Breaking into the “mom friend” circle

I hated middle school.  I had a group of friends whom I thought were close to me.  But then, one day in 7th grade, I got a note in my locker which was the same words, over and over again, that showed me I was out.  Done.  Finished.  They ignored me to my face, refused my calls, and continued on their merry way.  I had to start over.

Why am I talking about this?  Well, because I feel like it’s happened all over again.  No, not the bullying part or even the suddenly ignored part.  It’s the “breaking in” part.  How does one do this?  How do you find some mom friends that you can talk to about just about anything, but with the added bonus that your kids *might* like each other and play, so you can drink some wine and complain about them?  It’s just as difficult as it was for my 12 year old self.

Yes, I have friends who are moms.  Most of them started off as friends, then we stayed friends as we became moms and our luckily enough, our kids do like to hang out and are buddies.  I have a few friends who became friends during motherhood, too.  But some groups are so hard to break into!

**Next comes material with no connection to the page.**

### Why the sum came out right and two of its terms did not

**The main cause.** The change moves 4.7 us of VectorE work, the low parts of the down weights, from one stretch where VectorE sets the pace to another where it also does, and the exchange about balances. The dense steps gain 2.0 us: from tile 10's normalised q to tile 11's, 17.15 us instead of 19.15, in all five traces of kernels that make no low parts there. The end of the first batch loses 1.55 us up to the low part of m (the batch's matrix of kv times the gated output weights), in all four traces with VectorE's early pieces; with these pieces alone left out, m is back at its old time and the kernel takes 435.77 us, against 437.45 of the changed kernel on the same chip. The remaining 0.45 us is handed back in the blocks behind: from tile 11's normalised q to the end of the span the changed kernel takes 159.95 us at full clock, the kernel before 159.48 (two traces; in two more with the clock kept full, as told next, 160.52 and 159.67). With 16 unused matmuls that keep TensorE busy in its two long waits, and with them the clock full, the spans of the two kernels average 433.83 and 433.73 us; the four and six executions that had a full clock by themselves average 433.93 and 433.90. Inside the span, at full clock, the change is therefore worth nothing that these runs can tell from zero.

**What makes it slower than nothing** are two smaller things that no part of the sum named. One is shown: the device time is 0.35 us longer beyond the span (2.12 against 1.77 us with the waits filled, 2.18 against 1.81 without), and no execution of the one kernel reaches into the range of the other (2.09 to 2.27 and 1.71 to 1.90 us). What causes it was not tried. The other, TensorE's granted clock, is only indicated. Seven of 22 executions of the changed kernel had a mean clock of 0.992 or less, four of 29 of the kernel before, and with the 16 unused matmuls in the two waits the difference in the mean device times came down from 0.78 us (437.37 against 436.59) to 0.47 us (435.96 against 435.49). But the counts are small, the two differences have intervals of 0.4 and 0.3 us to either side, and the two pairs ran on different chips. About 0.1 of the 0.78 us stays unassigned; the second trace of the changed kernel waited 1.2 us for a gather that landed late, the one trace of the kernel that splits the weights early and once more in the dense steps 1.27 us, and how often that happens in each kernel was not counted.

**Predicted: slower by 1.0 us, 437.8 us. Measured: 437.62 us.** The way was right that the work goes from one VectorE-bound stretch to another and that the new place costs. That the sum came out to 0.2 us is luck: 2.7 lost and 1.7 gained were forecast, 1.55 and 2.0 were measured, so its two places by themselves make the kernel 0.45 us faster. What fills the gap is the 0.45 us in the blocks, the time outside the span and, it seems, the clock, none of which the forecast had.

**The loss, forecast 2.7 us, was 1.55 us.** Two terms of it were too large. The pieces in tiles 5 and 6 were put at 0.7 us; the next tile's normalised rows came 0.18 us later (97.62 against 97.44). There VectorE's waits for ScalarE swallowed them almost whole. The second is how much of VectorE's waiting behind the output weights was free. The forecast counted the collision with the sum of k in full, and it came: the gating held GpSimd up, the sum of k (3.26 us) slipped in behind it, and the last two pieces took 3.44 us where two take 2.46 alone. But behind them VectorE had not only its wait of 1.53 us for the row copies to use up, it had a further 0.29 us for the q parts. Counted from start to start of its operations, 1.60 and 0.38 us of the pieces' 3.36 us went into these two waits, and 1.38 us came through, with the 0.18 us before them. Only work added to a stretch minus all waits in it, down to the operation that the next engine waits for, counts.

While on a playdate last weekend, the mom I was with and I were chatting about our kids and how their years at school went (they go to the same school).  The mom then said, “do you notice how clique-y the mothers are at the school?”  I don’t know what surprised me more, that she said what I was thinking or that she said it to ME, because I didn’t know if we were on THAT level yet.  Wow, YES!  Onward we went, and have exchanged texts about more playdates or even hanging out, just the two of us, to get drinks sometime.  So, I found someone else to chat with, who is going through similar situations as me, but it was accidental.

Other moms and mom friends always seem to have other groups they are super close with.  You often hear them talking about what “they” all did when they had a party, or when they went out for someone’s birthday, or worse yet, you wonder why they aren’t somewhere they might have been (and where you are stuck, i.e. a kids birthday party – eye roll) and you see a check in on Facebook with all of their “group”.  I can’t help but be momentarily transported back into my 12 year old mindset, and wonder, do they really like me?  Or do they hang out with me when it’s convenient?

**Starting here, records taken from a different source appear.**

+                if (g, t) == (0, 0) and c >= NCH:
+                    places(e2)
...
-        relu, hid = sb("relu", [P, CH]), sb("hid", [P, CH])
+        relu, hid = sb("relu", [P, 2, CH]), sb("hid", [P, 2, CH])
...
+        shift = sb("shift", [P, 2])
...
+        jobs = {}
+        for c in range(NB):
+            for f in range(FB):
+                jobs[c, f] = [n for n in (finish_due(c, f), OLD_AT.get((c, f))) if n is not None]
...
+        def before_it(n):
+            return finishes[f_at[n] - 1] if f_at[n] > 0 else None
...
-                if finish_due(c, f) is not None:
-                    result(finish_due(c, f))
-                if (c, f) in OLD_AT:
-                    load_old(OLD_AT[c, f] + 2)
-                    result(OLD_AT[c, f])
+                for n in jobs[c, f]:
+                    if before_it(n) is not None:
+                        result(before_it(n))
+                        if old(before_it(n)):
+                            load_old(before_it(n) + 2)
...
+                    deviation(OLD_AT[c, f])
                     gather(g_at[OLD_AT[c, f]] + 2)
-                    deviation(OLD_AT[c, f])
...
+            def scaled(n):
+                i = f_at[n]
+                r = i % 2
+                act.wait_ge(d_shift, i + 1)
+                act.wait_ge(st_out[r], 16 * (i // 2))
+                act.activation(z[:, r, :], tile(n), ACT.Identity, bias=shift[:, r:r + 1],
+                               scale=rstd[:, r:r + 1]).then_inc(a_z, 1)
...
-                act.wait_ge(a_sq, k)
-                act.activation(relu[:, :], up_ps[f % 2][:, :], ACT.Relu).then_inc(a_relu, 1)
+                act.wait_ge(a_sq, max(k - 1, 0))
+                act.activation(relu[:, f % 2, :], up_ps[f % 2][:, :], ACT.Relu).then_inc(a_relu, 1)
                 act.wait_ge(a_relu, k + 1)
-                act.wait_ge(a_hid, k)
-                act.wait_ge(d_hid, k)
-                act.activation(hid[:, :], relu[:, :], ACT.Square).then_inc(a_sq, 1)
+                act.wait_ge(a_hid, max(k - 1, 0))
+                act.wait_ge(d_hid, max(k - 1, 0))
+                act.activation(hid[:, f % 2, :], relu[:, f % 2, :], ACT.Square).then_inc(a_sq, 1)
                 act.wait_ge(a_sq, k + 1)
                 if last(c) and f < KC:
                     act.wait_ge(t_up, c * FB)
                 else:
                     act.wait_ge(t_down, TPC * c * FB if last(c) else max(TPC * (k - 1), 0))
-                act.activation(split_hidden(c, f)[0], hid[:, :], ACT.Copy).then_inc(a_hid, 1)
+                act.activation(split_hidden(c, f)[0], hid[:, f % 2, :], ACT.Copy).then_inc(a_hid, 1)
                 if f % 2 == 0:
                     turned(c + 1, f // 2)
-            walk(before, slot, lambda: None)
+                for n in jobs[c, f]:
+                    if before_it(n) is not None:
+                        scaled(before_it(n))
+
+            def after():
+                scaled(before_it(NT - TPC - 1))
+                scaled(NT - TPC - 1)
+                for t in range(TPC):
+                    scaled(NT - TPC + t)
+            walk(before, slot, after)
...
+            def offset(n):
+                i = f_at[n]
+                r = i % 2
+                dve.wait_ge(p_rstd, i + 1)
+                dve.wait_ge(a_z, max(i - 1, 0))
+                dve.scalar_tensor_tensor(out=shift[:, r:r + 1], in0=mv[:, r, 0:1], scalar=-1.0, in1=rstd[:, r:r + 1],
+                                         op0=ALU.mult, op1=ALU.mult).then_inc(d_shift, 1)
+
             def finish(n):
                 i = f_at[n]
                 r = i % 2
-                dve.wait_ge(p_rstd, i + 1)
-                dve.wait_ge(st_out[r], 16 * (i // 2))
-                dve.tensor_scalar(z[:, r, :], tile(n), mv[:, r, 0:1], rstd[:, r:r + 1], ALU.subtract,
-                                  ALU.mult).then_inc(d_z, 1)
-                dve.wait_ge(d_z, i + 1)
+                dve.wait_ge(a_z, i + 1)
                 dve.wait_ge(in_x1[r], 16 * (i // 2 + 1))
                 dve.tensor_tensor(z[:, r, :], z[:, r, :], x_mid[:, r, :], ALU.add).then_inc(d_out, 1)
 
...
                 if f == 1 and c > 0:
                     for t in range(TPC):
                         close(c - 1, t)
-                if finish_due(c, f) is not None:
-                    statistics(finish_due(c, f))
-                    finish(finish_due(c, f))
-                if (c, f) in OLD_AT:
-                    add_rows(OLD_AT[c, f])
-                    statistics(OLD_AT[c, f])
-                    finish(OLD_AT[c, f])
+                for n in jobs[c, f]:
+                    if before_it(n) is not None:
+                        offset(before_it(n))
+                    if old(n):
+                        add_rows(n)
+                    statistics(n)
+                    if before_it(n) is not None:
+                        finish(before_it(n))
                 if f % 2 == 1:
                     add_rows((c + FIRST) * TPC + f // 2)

Usually the rational side takes over once I start thinking about all of this, again.  We all have busy lives, especially those of us with three kids (hell, one is a challenge!).  We have our own circles, our families, and just some me time we’d like to work into our busy 24/7 schedules.  I can usually quiet my nervous and anxiety-ridden side to a whisper, and move on after.  But man, it’s a tough world out there.  My 12 year old self had nothing on what it can be like for a mom to find friends!

I’ll continue to try to break through to others.  I’ve done it already a few times, and I plan to continue trying.  I might be that mom who randomly suggests your kid who is in my kid’s class at school come over for a play date, and offer to have wine for us.  And if we don’t click, no worries.  Just don’t put rude notes in my mailbox to top it off; I don’t think I can take that again.